## Problem
Begin at the first line of the records below and, please, give each line again exactly until the line with "it left out." is included.

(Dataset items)

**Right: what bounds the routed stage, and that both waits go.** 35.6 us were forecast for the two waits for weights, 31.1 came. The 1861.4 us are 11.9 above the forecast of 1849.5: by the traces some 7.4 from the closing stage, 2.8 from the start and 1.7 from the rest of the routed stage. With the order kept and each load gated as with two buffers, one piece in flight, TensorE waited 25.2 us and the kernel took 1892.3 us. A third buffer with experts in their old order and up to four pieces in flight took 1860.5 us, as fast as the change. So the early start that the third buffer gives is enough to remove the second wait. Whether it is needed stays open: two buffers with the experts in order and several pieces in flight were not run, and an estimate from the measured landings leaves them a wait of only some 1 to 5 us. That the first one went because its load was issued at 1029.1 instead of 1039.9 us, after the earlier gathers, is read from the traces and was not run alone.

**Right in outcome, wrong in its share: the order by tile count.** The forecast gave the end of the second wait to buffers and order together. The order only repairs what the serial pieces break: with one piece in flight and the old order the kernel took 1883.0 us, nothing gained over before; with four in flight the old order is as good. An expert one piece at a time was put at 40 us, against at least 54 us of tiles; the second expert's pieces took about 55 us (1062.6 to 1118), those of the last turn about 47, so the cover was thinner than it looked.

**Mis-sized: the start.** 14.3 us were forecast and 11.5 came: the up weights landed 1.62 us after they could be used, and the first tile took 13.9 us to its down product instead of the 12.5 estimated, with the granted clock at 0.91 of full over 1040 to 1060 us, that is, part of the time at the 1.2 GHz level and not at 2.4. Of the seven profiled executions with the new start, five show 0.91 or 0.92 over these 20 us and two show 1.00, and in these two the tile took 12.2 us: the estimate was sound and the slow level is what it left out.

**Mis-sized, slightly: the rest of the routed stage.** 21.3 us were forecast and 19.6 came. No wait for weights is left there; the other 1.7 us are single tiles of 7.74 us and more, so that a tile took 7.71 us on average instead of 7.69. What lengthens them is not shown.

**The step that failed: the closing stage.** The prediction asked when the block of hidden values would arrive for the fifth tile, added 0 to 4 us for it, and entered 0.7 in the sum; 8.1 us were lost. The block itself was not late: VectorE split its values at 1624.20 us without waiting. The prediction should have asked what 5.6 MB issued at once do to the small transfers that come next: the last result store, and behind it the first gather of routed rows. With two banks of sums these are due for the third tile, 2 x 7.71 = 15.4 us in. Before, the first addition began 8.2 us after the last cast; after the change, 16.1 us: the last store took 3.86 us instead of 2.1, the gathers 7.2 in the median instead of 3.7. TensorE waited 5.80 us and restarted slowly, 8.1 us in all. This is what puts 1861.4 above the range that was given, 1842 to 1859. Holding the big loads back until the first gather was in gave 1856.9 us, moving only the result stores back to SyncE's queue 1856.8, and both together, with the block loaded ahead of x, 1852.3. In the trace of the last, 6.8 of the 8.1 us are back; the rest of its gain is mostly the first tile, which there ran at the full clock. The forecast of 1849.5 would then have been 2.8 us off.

## Response
**Right: what bounds the routed stage, and that both waits go.** 35.6 us were forecast for the two waits for weights, 31.1 came. The 1861.4 us are 11.9 above the forecast of 1849.5: by the traces some 7.4 from the closing stage, 2.8 from the start and 1.7 from the rest of the routed stage. With the order kept and each load gated as with two buffers, one piece in flight, TensorE waited 25.2 us and the kernel took 1892.3 us. A third buffer with experts in their old order and up to four pieces in flight took 1860.5 us, as fast as the change. So the early start that the third buffer gives is enough to remove the second wait. Whether it is needed stays open: two buffers with the experts in order and several pieces in flight were not run, and an estimate from the measured landings leaves them a wait of only some 1 to 5 us. That the first one went because its load was issued at 1029.1 instead of 1039.9 us, after the earlier gathers, is read from the traces and was not run alone.

**Right in outcome, wrong in its share: the order by tile count.** The forecast gave the end of the second wait to buffers and order together. The order only repairs what the serial pieces break: with one piece in flight and the old order the kernel took 1883.0 us, nothing gained over before; with four in flight the old order is as good. An expert one piece at a time was put at 40 us, against at least 54 us of tiles; the second expert's pieces took about 55 us (1062.6 to 1118), those of the last turn about 47, so the cover was thinner than it looked.

**Mis-sized: the start.** 14.3 us were forecast and 11.5 came: the up weights landed 1.62 us after they could be used, and the first tile took 13.9 us to its down product instead of the 12.5 estimated, with the granted clock at 0.91 of full over 1040 to 1060 us, that is, part of the time at the 1.2 GHz level and not at 2.4. Of the seven profiled executions with the new start, five show 0.91 or 0.92 over these 20 us and two show 1.00, and in these two the tile took 12.2 us: the estimate was sound and the slow level is what it left out.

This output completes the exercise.